Problem requirements: From the entries below, list each line with "held".

===== Material for this task =====

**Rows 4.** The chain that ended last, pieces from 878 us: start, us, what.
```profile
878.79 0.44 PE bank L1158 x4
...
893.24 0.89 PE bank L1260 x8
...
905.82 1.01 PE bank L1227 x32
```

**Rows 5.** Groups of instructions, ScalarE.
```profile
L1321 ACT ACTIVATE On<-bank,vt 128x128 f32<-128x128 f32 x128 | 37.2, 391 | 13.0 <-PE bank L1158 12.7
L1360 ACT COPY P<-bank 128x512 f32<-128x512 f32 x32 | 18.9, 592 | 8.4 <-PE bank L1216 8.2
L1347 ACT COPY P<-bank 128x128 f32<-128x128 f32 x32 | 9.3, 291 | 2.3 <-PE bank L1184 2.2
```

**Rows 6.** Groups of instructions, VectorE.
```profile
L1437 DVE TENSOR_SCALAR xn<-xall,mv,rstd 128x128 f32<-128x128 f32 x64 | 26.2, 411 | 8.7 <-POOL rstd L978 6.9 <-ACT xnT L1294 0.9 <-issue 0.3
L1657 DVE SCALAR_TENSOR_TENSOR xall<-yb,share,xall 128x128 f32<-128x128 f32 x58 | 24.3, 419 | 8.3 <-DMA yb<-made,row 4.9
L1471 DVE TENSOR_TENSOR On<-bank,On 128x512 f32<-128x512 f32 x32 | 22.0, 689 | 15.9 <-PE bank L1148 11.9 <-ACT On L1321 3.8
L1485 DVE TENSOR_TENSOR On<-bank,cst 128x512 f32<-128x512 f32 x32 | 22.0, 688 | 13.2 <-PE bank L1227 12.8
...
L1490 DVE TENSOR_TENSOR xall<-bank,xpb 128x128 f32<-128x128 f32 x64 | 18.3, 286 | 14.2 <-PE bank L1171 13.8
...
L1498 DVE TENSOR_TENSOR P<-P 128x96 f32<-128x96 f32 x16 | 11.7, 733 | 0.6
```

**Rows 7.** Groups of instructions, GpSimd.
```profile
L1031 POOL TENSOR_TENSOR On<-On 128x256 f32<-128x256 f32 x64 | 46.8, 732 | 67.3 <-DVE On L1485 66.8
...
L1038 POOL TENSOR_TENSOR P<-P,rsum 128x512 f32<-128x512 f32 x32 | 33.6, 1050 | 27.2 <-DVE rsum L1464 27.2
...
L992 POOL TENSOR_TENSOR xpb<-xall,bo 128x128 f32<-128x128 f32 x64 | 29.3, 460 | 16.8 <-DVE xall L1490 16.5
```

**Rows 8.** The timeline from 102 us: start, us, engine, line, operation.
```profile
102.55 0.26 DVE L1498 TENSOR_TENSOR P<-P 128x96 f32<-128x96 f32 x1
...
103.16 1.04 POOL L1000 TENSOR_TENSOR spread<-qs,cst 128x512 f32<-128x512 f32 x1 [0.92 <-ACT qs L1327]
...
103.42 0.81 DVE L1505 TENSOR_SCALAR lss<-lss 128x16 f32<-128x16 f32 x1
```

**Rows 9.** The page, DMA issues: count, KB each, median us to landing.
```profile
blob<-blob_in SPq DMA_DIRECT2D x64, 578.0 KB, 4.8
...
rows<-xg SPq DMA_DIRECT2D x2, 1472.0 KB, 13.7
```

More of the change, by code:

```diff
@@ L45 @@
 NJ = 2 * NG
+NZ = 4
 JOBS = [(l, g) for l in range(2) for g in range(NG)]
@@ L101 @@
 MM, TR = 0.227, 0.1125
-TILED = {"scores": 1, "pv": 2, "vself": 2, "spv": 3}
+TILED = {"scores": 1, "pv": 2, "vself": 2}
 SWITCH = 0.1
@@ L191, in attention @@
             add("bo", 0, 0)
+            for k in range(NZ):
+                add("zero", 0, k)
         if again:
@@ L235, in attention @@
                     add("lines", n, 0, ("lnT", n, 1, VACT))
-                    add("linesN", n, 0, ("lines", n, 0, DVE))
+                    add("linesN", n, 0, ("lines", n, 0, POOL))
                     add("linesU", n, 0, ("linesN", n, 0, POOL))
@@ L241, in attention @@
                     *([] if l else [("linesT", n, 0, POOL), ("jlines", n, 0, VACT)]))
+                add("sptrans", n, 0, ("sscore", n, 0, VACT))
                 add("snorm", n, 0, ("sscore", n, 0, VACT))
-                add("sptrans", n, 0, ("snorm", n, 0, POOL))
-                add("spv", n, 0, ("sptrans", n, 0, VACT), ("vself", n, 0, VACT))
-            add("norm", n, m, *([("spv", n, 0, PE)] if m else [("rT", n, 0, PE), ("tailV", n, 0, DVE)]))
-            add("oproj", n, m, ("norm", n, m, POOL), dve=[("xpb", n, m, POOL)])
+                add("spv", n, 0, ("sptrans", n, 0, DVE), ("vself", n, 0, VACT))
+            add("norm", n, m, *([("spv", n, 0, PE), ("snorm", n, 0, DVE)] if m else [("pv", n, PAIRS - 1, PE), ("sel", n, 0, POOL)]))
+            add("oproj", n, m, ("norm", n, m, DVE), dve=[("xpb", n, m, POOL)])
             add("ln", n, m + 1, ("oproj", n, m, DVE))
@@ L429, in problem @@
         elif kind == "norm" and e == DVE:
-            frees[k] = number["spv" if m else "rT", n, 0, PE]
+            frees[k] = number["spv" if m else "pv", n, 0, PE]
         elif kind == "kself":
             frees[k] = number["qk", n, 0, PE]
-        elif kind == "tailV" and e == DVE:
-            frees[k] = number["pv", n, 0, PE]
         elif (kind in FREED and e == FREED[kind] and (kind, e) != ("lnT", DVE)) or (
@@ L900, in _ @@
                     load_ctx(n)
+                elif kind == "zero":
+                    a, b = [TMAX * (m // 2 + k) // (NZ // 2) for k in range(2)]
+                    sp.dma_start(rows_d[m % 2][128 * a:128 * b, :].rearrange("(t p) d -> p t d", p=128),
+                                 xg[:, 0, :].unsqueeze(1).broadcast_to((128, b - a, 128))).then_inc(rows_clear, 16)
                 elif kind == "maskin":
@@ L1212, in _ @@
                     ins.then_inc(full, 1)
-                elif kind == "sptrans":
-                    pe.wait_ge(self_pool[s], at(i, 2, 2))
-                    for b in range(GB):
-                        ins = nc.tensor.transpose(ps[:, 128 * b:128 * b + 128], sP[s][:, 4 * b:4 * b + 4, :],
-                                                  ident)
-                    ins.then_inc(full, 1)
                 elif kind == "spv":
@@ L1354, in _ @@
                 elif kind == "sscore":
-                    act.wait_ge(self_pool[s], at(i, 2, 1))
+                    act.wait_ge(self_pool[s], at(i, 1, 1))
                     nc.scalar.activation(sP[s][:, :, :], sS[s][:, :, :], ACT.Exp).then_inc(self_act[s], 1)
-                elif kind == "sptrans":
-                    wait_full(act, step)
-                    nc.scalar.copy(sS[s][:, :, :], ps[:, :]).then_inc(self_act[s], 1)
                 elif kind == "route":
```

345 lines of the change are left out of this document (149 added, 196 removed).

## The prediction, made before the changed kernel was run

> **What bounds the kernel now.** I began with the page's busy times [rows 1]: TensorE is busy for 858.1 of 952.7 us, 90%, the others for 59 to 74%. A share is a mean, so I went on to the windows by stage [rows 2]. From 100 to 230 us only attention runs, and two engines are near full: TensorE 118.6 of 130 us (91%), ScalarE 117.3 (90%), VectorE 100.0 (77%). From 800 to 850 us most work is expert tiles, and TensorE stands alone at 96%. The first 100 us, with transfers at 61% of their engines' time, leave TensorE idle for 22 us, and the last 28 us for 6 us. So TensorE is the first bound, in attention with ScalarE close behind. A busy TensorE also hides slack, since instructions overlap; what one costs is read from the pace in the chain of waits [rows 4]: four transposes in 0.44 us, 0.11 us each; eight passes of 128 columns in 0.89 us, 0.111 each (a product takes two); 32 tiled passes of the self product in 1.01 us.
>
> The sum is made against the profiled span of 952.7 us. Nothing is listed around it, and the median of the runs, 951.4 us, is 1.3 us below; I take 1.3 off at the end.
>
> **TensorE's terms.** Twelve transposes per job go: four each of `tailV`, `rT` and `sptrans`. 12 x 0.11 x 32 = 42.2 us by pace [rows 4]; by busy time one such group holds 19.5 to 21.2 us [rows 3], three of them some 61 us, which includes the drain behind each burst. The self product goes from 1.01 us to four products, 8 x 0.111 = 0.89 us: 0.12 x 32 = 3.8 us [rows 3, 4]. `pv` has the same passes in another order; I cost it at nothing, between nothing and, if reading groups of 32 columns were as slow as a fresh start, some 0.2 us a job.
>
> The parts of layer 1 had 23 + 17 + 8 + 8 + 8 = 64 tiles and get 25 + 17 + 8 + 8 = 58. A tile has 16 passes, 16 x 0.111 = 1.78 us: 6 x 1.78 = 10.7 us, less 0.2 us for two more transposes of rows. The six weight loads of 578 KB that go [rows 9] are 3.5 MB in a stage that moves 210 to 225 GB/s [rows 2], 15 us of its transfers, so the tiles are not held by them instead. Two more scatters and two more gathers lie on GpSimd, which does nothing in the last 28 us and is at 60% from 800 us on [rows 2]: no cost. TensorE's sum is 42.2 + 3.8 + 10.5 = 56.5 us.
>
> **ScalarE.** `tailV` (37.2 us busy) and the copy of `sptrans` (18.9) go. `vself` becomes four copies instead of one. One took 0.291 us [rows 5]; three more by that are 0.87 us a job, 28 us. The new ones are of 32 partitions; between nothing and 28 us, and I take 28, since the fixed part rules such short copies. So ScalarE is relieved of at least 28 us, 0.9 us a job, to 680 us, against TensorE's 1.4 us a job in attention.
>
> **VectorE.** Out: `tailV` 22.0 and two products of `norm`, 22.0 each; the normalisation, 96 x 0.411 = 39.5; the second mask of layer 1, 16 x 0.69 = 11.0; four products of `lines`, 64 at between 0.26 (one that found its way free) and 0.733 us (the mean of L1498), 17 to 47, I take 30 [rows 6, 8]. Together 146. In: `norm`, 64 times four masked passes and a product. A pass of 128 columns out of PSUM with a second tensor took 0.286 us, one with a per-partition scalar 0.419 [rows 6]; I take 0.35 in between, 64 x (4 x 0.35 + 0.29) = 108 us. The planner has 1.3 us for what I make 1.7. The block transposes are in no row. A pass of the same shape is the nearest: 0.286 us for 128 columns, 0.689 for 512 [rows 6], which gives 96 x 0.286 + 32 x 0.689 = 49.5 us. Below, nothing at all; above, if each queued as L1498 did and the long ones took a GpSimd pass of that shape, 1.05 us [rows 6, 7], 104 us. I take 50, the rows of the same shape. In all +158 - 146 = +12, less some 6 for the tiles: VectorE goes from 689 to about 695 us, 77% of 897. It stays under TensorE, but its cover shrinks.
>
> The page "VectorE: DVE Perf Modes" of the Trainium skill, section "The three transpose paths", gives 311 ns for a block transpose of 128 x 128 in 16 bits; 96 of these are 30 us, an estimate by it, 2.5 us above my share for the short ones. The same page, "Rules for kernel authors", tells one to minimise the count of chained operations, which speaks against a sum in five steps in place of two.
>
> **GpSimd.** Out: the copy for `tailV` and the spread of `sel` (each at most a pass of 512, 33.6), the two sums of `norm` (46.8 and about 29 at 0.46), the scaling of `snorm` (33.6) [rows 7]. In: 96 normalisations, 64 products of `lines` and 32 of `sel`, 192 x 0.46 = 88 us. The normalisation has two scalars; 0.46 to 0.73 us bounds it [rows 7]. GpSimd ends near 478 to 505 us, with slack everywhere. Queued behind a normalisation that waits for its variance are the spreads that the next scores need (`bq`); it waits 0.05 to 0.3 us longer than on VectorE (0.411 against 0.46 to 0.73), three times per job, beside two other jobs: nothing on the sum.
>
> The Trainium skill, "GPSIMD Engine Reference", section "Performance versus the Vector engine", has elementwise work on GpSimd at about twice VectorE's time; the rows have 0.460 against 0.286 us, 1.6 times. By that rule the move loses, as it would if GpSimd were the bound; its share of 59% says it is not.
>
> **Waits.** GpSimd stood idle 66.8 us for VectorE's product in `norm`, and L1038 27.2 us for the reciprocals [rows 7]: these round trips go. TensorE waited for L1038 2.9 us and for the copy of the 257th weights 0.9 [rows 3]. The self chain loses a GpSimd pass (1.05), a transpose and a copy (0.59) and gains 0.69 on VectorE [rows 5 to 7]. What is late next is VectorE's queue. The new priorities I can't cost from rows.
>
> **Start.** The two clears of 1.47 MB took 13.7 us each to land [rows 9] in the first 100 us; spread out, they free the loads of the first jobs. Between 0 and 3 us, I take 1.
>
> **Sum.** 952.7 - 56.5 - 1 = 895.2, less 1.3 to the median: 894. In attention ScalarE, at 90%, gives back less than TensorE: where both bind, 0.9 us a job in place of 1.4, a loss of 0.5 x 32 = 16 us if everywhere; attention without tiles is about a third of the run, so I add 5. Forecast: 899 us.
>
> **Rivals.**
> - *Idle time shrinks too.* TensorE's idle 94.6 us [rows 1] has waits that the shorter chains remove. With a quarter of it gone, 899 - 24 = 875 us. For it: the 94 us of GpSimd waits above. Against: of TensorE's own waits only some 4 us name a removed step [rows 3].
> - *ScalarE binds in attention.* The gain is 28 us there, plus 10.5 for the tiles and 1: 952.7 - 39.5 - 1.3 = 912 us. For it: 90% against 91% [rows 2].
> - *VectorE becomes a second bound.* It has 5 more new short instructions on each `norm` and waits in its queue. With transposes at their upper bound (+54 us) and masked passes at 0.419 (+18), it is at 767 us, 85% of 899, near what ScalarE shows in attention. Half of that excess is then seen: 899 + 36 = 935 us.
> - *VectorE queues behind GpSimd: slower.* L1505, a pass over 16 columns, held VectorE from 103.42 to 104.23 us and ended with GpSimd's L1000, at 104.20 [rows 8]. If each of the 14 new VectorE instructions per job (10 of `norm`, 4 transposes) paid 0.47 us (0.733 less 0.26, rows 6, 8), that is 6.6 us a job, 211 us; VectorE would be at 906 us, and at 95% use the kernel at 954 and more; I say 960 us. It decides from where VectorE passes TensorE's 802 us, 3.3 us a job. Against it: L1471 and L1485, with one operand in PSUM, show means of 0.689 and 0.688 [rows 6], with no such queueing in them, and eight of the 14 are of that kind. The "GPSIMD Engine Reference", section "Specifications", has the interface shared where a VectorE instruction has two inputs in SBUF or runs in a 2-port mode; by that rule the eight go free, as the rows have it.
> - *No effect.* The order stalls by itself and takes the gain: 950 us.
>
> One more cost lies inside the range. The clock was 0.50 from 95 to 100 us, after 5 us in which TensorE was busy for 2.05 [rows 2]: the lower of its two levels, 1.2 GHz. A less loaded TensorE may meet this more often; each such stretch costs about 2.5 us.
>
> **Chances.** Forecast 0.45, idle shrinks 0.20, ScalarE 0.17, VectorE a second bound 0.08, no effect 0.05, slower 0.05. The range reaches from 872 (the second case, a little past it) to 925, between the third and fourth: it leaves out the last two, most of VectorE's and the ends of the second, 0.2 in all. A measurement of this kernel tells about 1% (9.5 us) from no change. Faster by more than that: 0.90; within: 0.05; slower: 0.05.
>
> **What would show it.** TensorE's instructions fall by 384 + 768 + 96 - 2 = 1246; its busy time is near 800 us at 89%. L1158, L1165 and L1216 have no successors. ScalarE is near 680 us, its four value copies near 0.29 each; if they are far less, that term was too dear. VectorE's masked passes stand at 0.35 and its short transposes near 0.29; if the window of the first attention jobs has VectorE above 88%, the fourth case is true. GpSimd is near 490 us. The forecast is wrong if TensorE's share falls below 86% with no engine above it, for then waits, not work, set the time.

=====

Response:
> The parts of layer 1 had 23 + 17 + 8 + 8 + 8 = 64 tiles and get 25 + 17 + 8 + 8 = 58. A tile has 16 passes, 16 x 0.111 = 1.78 us: 6 x 1.78 = 10.7 us, less 0.2 us for two more transposes of rows. The six weight loads of 578 KB that go [rows 9] are 3.5 MB in a stage that moves 210 to 225 GB/s [rows 2], 15 us of its transfers, so the tiles are not held by them instead. Two more scatters and two more gathers lie on GpSimd, which does nothing in the last 28 us and is at 60% from 800 us on [rows 2]: no cost. TensorE's sum is 42.2 + 3.8 + 10.5 = 56.5 us.
> - *VectorE queues behind GpSimd: slower.* L1505, a pass over 16 columns, held VectorE from 103.42 to 104.23 us and ended with GpSimd's L1000, at 104.20 [rows 8]. If each of the 14 new VectorE instructions per job (10 of `norm`, 4 transposes) paid 0.47 us (0.733 less 0.26, rows 6, 8), that is 6.6 us a job, 211 us; VectorE would be at 906 us, and at 95% use the kernel at 954 and more; I say 960 us. It decides from where VectorE passes TensorE's 802 us, 3.3 us a job. Against it: L1471 and L1485, with one operand in PSUM, show means of 0.689 and 0.688 [rows 6], with no such queueing in them, and eight of the 14 are of that kind. The "GPSIMD Engine Reference", section "Specifications", has the interface shared where a VectorE instruction has two inputs in SBUF or runs in a 2-port mode; by that rule the eight go free, as the rows have it.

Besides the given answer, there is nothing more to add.